[Dataset entries]

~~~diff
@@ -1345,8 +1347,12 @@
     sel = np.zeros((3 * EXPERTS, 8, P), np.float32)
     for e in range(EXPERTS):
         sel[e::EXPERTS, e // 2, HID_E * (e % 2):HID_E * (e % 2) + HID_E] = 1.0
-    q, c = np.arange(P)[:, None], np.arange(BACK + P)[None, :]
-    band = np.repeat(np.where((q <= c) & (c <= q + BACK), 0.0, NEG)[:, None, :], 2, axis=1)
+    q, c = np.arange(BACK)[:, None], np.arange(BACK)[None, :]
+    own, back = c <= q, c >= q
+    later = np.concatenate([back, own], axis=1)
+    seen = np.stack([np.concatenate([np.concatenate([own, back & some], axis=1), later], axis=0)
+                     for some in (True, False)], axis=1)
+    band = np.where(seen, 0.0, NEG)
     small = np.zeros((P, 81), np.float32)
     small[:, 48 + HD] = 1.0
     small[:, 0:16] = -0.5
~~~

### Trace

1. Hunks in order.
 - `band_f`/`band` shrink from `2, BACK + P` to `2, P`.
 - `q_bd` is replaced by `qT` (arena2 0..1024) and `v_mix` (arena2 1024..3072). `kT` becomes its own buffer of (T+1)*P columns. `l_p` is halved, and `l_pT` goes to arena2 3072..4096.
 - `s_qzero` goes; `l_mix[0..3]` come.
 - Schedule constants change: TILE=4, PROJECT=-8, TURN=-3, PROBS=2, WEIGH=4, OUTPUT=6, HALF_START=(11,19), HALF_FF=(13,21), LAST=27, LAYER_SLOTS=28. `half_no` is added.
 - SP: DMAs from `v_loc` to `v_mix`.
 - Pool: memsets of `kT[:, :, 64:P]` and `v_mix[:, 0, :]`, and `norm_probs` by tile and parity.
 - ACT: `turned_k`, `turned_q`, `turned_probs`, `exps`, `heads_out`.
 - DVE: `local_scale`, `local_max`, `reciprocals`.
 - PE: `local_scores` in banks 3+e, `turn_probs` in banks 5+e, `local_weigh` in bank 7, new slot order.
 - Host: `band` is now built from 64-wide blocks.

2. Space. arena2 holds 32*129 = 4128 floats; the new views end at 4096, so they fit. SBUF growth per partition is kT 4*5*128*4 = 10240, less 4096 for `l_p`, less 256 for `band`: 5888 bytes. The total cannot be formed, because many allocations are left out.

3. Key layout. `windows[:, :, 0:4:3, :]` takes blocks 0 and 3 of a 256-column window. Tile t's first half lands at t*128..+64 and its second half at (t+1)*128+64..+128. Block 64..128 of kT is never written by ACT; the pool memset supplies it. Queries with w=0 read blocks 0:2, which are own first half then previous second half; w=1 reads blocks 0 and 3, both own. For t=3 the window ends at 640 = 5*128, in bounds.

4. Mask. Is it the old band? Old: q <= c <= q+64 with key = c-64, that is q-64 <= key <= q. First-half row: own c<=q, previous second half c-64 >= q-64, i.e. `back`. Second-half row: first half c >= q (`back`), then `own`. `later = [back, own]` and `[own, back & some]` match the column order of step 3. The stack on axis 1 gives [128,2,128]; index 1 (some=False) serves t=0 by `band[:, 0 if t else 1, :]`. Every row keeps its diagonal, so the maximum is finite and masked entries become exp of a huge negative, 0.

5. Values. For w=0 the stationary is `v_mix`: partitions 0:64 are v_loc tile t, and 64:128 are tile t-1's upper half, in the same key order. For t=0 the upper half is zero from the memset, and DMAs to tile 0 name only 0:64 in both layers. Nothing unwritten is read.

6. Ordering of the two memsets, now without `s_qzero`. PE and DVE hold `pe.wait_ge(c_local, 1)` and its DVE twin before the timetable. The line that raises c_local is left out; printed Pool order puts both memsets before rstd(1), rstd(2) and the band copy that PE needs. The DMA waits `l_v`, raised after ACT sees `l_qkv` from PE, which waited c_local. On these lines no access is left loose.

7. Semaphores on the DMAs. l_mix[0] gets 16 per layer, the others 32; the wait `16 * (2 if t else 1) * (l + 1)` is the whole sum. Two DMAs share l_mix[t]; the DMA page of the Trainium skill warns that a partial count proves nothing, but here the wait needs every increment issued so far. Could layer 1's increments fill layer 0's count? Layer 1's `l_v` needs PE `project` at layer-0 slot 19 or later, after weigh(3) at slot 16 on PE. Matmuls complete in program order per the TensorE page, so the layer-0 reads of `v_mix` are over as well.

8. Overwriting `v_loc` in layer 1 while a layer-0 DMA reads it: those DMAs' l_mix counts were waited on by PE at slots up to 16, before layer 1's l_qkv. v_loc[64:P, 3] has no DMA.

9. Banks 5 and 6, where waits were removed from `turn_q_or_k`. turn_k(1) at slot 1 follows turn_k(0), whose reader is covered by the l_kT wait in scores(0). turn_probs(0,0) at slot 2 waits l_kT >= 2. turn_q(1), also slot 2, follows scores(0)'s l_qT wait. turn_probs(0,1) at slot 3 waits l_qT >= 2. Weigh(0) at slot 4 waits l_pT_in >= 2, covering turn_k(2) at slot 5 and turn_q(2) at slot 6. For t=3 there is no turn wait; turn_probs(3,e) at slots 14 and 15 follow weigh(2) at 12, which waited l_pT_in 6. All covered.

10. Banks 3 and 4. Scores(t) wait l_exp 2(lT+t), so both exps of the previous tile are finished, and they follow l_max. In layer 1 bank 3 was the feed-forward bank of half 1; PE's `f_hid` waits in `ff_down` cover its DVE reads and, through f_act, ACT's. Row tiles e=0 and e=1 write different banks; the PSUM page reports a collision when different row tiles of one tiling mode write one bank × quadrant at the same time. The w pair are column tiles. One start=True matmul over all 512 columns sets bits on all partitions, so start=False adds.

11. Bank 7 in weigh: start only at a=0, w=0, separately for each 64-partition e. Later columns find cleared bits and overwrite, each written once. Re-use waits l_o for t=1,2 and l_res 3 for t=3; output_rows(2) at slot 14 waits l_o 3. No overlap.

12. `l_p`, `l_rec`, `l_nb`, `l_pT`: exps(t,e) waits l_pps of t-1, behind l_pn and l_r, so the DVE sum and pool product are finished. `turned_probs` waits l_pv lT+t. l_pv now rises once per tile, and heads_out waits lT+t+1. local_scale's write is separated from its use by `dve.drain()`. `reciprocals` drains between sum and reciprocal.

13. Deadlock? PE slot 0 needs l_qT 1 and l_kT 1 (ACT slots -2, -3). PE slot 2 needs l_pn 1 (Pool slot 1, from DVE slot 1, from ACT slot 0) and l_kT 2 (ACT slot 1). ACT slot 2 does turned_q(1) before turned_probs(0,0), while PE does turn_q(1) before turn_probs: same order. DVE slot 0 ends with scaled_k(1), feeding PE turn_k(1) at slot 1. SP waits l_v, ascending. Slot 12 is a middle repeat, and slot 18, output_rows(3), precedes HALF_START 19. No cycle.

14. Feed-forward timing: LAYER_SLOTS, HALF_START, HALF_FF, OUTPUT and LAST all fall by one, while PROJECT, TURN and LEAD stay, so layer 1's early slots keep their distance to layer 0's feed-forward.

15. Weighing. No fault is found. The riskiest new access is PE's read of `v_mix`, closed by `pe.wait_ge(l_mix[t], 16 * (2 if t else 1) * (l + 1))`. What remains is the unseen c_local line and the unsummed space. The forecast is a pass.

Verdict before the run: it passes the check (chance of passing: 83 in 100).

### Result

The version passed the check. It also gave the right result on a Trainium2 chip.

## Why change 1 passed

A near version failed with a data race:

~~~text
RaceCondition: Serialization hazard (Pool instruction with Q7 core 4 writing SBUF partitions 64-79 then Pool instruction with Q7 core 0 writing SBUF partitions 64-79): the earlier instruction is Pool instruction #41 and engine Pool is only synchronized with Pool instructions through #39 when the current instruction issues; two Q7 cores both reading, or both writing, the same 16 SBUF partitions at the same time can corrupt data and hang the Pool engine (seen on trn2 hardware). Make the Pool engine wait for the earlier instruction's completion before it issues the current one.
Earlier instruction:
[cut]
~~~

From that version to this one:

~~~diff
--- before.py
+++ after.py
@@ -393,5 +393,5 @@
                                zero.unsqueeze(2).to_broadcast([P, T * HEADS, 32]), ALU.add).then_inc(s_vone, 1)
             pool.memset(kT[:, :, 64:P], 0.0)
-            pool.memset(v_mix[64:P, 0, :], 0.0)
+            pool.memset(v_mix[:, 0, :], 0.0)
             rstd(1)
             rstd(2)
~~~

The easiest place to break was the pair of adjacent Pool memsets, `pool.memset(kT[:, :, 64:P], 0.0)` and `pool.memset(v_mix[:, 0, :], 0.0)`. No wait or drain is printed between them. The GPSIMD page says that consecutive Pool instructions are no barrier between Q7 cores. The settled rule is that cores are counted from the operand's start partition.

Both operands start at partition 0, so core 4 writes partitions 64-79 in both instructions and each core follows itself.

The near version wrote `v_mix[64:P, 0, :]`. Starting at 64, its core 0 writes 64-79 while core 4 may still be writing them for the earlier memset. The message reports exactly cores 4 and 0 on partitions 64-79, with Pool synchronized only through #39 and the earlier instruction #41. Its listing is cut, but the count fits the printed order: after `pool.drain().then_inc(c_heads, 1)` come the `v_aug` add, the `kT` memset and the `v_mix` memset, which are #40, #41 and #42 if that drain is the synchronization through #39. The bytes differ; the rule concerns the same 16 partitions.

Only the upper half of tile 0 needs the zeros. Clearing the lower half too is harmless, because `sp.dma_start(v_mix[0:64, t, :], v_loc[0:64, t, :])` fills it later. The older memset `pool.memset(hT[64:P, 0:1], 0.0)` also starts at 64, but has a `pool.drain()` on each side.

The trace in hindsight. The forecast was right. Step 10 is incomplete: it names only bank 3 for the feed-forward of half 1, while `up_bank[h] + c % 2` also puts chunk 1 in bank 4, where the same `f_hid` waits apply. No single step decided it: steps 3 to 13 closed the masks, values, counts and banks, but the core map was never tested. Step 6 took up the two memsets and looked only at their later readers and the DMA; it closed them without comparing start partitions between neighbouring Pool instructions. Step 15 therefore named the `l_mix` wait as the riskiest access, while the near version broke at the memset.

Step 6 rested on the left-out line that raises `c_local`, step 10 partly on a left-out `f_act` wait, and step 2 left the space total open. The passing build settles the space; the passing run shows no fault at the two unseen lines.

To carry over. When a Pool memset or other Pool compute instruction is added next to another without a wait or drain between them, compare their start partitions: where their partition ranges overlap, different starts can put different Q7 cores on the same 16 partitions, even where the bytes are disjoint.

_Task to carry out_:
Beginning at the line with "- Pool: memsets" and ending at the line with "3. Key layout.", reproduce each line of the data above exactly, and add no other lines.

_Expected answer_:
 - Pool: memsets of `kT[:, :, 64:P]` and `v_mix[:, 0, :]`, and `norm_probs` by tile and parity.
 - ACT: `turned_k`, `turned_q`, `turned_probs`, `exps`, `heads_out`.
 - DVE: `local_scale`, `local_max`, `reciprocals`.
 - PE: `local_scores` in banks 3+e, `turn_probs` in banks 5+e, `local_weigh` in bank 7, new slot order.
 - Host: `band` is now built from 64-wide blocks.

2. Space. arena2 holds 32*129 = 4128 floats; the new views end at 4096, so they fit. SBUF growth per partition is kT 4*5*128*4 = 10240, less 4096 for `l_p`, less 256 for `band`: 5888 bytes. The total cannot be formed, because many allocations are left out.

3. Key layout. `windows[:, :, 0:4:3, :]` takes blocks 0 and 3 of a 256-column window. Tile t's first half lands at t*128..+64 and its second half at (t+1)*128+64..+128. Block 64..128 of kT is never written by ACT; the pool memset supplies it. Queries with w=0 read blocks 0:2, which are own first half then previous second half; w=1 reads blocks 0 and 3, both own. For t=3 the window ends at 640 = 5*128, in bounds.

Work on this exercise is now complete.